← Back to context

Comment by loeg

4 years ago

> 203 is enough to make almost every line of code questionable. The result of this is that looking at a simple 3 line C program and being asked whether the program terminates is undecidable without knowing which compiler was used.

This is hyperbole to the point of being nonsensical.

> Null dereference for example is undefined behavior, and could cause a termination or not, depending on the implementation, even if it is known to be standards conforming to C11.

This sentence doesn't make any sense. If your C code has UB, it is wrong. The behavior of particular environments around certain UB is irrelevant to standards-conforming code, because standards-conforming code doesn't have UB.

> This is hyperbole to the point of being nonsensical.

I think you can only say this if you've never had aggressive compiler optimizations introduce security issues into perfectly reasonable-looking code.

Quiz, what's wrong with the following code?

    int buflen, untrusted;
    char buf[MAX];

    /* `untrusted` comes from an untrusted source */

    if (buflen + untrusted > MAX) {
        return -EINVAL;
    }

The answer of course is that integer overflow is undefined; so if buflen + untrusted is greater than INT_MAX, the compiler is allowed to do absolutely anything it wants; and making sure it's only allowed to do something sensible turns out to be extremely difficult.

EDIT For instance, in an earlier age, people might have done something like this:

    if (buflen + untrusted > MAX || buflen + untrusted < buflen)

But the second clause relies on overflow.

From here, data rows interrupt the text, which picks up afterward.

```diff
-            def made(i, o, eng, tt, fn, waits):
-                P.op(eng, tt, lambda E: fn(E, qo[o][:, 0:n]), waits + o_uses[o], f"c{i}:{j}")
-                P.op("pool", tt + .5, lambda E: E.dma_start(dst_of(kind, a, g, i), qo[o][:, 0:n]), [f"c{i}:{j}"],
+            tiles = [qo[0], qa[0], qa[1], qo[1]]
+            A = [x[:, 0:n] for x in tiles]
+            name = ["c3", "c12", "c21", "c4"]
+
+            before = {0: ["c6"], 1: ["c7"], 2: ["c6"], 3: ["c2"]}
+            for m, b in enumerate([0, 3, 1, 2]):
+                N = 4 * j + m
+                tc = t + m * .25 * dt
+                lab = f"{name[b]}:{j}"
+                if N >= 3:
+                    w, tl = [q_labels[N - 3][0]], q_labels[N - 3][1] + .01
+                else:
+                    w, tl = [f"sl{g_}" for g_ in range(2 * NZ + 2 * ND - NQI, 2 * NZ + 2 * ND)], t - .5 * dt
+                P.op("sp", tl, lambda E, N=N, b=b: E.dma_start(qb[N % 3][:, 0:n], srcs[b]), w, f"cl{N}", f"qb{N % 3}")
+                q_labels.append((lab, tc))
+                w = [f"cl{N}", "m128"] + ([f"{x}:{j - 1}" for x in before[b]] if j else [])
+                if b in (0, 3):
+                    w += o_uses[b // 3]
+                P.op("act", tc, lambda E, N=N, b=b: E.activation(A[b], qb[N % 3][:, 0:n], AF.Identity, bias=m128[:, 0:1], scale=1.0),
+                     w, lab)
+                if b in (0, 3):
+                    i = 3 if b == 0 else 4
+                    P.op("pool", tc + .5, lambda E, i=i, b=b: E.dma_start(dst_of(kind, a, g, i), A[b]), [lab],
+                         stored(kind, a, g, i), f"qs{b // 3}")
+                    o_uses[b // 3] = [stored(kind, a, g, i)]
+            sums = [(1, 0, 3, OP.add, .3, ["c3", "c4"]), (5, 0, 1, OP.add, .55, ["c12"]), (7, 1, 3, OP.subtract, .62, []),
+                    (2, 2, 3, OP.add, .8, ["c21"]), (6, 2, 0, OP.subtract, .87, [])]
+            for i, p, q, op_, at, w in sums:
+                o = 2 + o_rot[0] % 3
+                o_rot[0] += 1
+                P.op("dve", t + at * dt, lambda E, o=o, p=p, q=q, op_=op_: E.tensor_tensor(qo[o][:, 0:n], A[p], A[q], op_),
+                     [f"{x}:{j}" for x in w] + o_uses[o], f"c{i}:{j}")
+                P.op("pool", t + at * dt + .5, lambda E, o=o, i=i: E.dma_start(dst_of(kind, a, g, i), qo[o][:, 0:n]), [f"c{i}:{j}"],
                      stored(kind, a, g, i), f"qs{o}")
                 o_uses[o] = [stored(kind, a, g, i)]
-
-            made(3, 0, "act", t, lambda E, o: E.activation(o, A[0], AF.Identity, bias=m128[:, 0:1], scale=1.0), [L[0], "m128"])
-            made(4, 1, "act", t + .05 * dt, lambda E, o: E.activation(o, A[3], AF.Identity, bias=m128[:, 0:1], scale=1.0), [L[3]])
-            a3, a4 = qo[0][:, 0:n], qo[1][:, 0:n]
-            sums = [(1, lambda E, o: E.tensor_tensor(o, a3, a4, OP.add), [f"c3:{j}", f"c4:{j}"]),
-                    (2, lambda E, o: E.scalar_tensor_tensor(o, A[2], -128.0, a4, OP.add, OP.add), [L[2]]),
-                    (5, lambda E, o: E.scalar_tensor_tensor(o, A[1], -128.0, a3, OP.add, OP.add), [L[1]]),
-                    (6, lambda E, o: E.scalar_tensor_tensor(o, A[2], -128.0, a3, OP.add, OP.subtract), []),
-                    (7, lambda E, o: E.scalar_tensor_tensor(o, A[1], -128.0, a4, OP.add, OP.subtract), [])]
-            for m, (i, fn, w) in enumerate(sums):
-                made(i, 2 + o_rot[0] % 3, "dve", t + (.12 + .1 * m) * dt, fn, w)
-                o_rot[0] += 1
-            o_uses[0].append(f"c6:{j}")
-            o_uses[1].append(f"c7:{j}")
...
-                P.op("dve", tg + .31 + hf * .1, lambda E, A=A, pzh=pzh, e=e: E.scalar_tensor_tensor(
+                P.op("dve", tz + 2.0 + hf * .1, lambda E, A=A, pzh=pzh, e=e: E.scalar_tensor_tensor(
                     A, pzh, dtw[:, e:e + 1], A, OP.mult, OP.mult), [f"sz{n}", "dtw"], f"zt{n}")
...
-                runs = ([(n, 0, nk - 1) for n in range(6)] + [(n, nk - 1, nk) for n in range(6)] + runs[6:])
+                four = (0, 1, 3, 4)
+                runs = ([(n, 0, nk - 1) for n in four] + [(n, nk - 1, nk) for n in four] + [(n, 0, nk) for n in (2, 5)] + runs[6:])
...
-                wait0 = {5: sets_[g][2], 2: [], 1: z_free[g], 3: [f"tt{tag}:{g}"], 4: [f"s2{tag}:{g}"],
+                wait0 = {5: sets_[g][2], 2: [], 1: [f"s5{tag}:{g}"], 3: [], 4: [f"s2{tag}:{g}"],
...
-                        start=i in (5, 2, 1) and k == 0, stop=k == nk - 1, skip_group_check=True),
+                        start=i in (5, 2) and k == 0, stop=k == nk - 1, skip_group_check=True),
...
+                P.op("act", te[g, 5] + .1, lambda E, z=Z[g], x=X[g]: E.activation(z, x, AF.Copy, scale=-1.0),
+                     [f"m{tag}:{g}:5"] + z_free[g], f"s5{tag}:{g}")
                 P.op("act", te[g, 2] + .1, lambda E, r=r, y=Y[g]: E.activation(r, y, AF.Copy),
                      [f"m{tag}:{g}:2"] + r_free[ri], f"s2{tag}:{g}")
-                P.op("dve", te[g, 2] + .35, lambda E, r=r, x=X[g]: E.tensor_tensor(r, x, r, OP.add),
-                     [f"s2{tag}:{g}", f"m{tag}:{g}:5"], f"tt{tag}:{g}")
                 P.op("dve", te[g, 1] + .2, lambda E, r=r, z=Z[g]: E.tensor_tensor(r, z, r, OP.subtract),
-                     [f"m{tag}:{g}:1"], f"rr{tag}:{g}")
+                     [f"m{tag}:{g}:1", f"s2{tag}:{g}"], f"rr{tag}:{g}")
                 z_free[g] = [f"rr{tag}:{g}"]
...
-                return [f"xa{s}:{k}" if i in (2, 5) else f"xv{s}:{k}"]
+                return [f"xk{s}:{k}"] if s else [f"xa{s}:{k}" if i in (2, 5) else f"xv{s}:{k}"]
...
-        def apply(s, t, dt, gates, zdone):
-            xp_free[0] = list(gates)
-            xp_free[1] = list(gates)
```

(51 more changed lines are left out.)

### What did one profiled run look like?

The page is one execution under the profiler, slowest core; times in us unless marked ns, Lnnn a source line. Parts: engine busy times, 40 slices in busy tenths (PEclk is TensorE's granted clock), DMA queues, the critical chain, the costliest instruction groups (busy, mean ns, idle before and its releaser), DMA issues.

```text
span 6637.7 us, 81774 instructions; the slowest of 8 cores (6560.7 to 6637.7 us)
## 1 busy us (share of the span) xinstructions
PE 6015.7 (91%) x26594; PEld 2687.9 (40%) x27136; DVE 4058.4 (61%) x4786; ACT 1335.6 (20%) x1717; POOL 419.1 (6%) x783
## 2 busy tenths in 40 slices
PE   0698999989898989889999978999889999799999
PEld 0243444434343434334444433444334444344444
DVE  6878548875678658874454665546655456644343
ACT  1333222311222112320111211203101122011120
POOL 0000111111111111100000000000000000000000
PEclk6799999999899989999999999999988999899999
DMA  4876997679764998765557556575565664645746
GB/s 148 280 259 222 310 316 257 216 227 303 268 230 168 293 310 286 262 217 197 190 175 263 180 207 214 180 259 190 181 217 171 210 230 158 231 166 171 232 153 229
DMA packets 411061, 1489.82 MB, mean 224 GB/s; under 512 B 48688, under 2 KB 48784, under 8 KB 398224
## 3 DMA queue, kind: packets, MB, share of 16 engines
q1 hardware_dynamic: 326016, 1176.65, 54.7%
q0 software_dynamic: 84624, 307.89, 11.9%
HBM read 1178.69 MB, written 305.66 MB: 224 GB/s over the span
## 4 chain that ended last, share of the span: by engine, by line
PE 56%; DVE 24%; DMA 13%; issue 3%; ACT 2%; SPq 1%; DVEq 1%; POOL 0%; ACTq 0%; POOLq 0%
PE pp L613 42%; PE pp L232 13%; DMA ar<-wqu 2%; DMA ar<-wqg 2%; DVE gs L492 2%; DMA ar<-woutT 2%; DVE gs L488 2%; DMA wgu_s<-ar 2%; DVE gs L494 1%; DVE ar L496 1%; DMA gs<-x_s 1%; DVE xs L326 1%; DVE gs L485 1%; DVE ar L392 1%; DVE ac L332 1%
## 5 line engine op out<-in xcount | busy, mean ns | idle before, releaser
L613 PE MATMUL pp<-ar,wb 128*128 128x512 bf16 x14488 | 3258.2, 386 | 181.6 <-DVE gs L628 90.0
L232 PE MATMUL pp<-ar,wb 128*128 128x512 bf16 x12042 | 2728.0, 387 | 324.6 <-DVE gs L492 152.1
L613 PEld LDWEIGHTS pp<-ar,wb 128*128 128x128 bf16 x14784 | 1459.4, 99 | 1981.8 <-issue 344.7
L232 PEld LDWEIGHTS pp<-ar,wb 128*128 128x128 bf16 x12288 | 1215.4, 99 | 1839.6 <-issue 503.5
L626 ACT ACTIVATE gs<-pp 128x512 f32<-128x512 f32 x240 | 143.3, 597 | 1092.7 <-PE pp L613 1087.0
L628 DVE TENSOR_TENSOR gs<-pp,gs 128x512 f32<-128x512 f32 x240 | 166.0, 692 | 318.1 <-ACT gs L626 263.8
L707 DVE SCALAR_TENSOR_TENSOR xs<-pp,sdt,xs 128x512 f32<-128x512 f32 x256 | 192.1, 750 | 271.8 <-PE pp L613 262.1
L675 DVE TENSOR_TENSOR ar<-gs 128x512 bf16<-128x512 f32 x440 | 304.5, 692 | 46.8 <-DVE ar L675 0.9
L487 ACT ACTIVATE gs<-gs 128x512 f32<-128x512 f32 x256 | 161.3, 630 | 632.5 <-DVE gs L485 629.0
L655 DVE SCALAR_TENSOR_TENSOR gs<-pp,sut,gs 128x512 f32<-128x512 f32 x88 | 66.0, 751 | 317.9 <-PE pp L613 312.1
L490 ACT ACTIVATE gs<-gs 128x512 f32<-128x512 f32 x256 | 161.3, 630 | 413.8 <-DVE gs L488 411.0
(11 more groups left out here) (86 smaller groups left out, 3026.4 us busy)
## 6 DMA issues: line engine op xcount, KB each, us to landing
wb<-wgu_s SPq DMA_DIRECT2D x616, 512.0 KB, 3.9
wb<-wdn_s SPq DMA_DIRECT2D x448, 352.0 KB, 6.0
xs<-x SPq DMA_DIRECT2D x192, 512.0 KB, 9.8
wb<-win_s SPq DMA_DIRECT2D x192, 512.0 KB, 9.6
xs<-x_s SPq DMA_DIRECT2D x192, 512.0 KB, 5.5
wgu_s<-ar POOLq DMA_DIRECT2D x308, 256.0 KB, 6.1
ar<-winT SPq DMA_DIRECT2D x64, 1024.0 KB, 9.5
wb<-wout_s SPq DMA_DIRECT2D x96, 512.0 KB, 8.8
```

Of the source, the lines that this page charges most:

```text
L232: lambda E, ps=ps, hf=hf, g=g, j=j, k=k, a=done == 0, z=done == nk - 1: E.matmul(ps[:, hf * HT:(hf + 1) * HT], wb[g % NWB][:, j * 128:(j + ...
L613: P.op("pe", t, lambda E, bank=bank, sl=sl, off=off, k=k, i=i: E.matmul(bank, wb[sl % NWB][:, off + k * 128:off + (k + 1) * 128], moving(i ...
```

The compiler is perfectly justified in saying, "Well, overflow is UB anyway, so if it happens, I'm allowed to not do anything; so I'll just make this code more efficient by removing that check entirely."

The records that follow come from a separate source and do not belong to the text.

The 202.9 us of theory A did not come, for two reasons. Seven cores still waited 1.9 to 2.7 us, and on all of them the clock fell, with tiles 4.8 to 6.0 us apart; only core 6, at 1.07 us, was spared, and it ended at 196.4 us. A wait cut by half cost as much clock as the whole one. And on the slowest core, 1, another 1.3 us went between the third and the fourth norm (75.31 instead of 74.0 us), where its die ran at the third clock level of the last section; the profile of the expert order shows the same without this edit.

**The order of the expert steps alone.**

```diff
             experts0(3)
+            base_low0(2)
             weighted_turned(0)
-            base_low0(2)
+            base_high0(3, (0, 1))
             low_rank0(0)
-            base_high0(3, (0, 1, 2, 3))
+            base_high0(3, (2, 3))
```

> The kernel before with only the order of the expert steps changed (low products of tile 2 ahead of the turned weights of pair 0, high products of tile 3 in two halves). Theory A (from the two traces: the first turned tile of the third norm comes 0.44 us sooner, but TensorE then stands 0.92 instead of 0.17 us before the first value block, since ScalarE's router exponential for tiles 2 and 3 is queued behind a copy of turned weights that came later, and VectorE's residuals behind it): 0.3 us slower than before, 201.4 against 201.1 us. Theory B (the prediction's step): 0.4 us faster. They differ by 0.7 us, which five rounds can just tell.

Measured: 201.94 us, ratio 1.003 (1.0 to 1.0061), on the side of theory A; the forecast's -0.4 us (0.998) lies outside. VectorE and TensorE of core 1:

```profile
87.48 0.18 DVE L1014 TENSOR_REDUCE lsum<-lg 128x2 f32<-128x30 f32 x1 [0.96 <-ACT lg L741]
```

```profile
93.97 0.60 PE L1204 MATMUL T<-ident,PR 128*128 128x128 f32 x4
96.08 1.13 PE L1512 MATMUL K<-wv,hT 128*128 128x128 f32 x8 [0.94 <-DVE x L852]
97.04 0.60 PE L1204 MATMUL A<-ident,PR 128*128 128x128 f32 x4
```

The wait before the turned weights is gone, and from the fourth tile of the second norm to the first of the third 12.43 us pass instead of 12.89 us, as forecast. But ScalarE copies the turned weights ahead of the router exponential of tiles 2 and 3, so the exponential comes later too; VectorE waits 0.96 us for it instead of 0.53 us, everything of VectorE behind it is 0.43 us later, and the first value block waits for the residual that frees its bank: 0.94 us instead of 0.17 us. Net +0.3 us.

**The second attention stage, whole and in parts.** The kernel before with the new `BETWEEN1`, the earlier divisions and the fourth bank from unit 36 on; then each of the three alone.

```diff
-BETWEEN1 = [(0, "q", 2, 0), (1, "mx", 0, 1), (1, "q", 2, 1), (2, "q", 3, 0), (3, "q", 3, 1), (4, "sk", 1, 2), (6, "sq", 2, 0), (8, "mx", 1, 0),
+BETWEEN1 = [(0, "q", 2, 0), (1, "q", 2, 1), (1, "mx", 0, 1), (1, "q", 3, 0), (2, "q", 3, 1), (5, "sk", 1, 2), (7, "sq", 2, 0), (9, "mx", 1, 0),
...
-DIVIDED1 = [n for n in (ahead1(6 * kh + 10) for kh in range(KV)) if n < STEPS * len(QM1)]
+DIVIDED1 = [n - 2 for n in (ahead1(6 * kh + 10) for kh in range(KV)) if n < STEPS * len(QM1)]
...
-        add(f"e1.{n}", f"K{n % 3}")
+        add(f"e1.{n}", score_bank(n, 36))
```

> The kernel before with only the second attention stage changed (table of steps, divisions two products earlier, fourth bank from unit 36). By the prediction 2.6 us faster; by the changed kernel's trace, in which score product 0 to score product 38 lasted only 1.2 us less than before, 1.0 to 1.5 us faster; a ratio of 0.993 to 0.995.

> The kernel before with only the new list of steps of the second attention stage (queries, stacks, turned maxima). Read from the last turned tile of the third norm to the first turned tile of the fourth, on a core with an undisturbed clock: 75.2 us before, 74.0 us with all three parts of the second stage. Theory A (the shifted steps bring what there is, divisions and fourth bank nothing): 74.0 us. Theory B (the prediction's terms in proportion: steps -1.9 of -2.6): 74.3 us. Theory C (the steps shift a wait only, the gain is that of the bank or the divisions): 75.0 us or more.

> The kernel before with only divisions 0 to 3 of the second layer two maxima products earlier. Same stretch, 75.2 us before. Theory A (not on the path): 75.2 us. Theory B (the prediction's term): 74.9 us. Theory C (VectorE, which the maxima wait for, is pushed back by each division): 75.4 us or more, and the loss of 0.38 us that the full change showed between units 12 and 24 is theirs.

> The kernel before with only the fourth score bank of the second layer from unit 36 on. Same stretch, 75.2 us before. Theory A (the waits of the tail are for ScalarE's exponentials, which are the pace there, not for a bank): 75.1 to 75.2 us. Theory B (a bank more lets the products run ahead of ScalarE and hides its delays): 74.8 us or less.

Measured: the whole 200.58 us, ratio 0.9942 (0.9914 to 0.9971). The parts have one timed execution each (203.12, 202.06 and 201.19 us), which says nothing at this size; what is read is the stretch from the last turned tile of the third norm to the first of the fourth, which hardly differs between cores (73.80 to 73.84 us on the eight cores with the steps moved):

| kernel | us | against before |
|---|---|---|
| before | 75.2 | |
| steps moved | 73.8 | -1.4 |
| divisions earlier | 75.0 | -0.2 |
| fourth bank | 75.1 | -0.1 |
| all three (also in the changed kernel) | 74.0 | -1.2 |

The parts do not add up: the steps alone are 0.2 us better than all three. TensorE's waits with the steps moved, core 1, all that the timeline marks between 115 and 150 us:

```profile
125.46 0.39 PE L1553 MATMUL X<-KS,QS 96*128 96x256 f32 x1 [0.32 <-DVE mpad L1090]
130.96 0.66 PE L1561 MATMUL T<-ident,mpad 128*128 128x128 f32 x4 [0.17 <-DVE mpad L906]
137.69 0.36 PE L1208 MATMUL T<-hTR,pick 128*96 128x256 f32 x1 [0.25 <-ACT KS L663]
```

> If your C code has UB, it is wrong.

This goes against the sheer notion of UB. If some code was wrong, the standard would say it is not allowed and it would result in a compile error, or at least a runtime error. As it is, the language standards choose to leave it open almost as if to concede that the standard can’t cover every base. UB isn’t wrong, almost by definition. It’s just implementation specific, and that’s my point. We don’t have an overarching C language, we have a hundred or so C dialects.

  • One problem here is that correct code relies on valid inputs in order to avoid UB -- Undefined behaviour is a runtime property of a running program, rather than (necessarily) a static property of an isolated unit of code.

    In this way, UB is essentially the converse of Rust's `unsafe` -- we must assume that our caller won't pass in values that would trigger undefined behaviour, and we don't necessarily have the local context to be able to tell at runtime whether our behaviour is well-defined or not.

    There definitely are instances where local checks can avoid UB, but it's also perfectly possible to write a correct program where a change in one module causes UB to manifest via different module -- use after free is a classic here. So we can have two modules which in isolation couldn't be said to have any bugs, but which still exhibit UB when they interact with each other.

    And that's before we start getting into the processing of untrusted input.

    A C compiler -- and especially the optimiser -- assumes[1] that the conditions for provoking UB won't occur, while the Rust compiler (activate RESF[0]) mostly has defined behaviour that's either the same as common C compilers would give for a local UB case[2] in practice or have enough available context to prove that the UB case genuinely doesn't happen.

    [0] https://enet4.github.io/rust-tropes/rust-evangelism-strike-f...

    [1] Proof by appeal to authority: I was a compiler engineer, back in the day.

    [2] Signed integer wrap-around is the classic here: C assumes it can't happen, Rust assumes it might but is much less likely to encounter code where there's a question about it happening.

  • I always though that code with UB is wrong, and UB allows implementation to deal with it on its own way (it is allowed to ignore it, stop program, corrupt memory, delete hard drive contents...).

    So if your code has UB then it is wrong, one thing not specified in standard is exact consequences of that.

    (yes, in some hacks one may rely on UB behaving in some way in some circumstances - it will be hack)

    • Suppose it is wrong, though; that implies a good chunk of C code out there is wrong code. Yet it compiles and people are using it, which means that their code does not conform to the standard. Just as wrong math isn’t math at all, wrong C is not C. People are therefore writing code whose runtime characteristics are not defined by any standard. Thus it is not actually C, it’s whatever compiler they’re using’s language.

      2 replies →

  • There's "implementation-defined" behavior, and then there is "undefined behavior". I think you're conflating the two.

  • I still think undefined behavior is the wrong choice here. It should have been implementation-defined, like what happens if you bit shift a negative integer to the right. They could pick two's complement or trap on overflow or whatever is most convenient on their platform, but not just assume it will never happen.